**Data extracted from a collection**.
=== Section Start ===

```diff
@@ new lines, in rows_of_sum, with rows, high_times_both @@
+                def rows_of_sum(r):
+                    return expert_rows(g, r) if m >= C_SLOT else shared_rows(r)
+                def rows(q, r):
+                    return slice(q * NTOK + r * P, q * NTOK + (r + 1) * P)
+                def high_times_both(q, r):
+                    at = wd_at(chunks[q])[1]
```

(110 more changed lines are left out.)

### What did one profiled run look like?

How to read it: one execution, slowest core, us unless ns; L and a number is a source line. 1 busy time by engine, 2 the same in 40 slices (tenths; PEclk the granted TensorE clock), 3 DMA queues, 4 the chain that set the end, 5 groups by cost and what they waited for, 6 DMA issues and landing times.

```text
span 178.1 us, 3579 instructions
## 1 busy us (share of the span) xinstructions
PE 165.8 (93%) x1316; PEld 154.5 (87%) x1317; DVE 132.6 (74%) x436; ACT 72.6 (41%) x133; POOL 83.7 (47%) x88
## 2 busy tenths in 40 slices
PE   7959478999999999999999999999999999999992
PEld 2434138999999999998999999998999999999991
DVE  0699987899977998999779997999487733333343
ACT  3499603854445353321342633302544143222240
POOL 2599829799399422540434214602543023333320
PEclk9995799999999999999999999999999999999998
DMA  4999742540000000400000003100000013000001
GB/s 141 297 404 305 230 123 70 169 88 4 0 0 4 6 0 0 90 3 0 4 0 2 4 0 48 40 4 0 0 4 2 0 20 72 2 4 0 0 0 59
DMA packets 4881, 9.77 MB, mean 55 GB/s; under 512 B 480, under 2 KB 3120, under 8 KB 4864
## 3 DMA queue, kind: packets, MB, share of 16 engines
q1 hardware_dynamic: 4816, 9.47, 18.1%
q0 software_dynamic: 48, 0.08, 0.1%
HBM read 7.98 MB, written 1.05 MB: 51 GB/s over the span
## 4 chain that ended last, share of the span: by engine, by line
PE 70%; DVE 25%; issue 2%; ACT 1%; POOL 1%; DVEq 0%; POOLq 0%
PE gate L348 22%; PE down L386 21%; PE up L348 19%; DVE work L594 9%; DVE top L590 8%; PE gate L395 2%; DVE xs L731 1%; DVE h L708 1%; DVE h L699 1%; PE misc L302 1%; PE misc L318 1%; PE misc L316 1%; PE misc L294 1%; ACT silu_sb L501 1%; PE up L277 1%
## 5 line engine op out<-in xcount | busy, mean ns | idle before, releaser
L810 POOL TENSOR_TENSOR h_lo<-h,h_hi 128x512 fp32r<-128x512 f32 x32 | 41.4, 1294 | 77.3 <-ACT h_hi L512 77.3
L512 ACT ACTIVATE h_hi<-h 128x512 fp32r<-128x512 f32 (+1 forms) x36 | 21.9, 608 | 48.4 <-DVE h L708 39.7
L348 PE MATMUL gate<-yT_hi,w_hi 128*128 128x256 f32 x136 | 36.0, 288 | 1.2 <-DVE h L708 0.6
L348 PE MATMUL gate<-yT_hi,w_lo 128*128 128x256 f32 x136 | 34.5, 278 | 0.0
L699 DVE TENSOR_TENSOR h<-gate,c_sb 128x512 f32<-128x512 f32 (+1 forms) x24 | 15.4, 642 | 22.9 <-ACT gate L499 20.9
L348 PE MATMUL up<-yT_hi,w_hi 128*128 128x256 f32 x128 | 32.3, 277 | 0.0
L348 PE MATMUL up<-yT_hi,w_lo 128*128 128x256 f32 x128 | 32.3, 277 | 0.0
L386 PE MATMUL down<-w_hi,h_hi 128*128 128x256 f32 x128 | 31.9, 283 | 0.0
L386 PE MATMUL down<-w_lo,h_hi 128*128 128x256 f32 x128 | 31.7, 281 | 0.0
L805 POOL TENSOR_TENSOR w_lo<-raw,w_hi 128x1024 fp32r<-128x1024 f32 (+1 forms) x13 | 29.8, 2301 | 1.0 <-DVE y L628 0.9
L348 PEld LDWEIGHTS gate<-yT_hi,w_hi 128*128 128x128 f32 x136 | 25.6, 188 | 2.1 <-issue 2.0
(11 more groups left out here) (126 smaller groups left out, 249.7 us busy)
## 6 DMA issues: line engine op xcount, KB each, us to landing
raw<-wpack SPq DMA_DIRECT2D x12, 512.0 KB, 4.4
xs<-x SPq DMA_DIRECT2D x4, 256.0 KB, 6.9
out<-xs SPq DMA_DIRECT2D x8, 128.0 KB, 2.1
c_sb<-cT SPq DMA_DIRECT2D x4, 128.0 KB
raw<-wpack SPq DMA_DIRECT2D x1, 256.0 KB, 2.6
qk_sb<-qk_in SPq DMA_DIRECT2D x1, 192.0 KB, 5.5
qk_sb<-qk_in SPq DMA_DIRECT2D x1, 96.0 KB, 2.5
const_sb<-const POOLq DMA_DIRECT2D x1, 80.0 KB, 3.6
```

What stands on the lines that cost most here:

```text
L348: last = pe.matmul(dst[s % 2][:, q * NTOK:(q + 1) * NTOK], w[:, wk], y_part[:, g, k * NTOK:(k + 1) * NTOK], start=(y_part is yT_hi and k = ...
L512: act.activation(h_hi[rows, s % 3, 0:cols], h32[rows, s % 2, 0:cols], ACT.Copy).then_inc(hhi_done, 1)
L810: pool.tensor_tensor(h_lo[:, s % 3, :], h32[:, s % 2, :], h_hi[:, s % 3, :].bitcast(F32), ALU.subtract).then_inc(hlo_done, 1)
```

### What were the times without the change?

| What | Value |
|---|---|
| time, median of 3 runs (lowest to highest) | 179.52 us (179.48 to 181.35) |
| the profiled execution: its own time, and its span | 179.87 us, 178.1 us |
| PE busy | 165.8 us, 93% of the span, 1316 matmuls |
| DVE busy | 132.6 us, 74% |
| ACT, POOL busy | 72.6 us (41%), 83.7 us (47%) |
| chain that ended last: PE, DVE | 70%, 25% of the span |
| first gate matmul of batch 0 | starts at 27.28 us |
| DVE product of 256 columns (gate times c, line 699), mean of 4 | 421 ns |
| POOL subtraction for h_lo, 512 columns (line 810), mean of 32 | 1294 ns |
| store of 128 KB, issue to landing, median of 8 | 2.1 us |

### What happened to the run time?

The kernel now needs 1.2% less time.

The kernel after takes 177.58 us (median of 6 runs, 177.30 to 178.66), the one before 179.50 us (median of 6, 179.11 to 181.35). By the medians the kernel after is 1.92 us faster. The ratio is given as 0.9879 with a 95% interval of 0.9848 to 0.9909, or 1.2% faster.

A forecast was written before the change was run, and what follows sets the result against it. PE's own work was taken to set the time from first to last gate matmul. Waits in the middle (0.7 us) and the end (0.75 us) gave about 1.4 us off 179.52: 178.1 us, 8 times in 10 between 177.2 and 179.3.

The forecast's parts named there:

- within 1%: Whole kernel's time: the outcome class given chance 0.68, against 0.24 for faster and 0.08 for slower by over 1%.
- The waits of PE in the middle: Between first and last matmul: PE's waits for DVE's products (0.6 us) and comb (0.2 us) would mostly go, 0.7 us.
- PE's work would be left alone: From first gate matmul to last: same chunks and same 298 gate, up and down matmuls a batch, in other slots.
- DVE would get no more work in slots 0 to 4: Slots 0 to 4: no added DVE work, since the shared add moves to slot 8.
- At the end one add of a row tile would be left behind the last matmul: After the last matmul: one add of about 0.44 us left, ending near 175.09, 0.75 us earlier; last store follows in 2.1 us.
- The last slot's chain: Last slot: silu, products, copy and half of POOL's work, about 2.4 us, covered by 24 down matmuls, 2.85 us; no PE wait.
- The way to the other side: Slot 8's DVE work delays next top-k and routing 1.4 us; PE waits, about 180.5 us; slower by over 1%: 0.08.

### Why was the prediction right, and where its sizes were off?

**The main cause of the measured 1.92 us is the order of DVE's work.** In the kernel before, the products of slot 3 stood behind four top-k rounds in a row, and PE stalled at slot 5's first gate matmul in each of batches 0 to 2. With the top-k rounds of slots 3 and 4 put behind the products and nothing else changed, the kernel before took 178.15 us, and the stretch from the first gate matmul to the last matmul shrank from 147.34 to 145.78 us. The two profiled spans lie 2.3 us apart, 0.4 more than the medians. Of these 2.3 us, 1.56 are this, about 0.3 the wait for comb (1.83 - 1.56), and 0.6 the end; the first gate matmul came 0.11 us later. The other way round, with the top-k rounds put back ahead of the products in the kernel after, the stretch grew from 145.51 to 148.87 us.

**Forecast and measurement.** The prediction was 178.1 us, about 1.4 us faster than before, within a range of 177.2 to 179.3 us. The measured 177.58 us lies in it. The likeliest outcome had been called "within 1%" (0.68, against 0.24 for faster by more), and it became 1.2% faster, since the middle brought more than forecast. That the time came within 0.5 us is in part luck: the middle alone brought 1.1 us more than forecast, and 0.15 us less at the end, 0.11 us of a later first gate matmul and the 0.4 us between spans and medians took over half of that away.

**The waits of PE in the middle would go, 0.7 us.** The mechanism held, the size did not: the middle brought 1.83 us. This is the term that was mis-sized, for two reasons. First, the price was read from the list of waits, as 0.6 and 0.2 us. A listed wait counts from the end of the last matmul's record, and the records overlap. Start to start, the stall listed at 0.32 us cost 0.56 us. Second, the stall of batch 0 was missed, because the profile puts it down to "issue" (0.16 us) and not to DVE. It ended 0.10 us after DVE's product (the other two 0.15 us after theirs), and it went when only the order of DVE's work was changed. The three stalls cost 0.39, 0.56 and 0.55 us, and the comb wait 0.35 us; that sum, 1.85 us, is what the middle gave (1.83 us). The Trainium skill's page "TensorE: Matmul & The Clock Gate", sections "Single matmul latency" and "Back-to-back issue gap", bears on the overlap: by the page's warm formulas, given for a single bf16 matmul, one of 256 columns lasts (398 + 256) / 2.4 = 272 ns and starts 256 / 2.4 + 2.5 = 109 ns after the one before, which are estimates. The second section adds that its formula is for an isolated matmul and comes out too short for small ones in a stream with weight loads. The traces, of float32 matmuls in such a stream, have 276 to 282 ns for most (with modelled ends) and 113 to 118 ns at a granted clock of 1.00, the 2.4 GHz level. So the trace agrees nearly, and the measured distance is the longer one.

=== Section End ===

**GOAL OF THE EXERCISE**. Above are some lines. Repeat exactly, and only, those from the line that has "The forecast's parts" through the line that has "- The waits".

**RESPONSE TO THIS TASK**.
The forecast's parts named there:

- within 1%: Whole kernel's time: the outcome class given chance 0.68, against 0.24 for faster and 0.08 for slower by over 1%.
- The waits of PE in the middle: Between first and last matmul: PE's waits for DVE's products (0.6 us) and comb (0.2 us) would mostly go, 0.7 us.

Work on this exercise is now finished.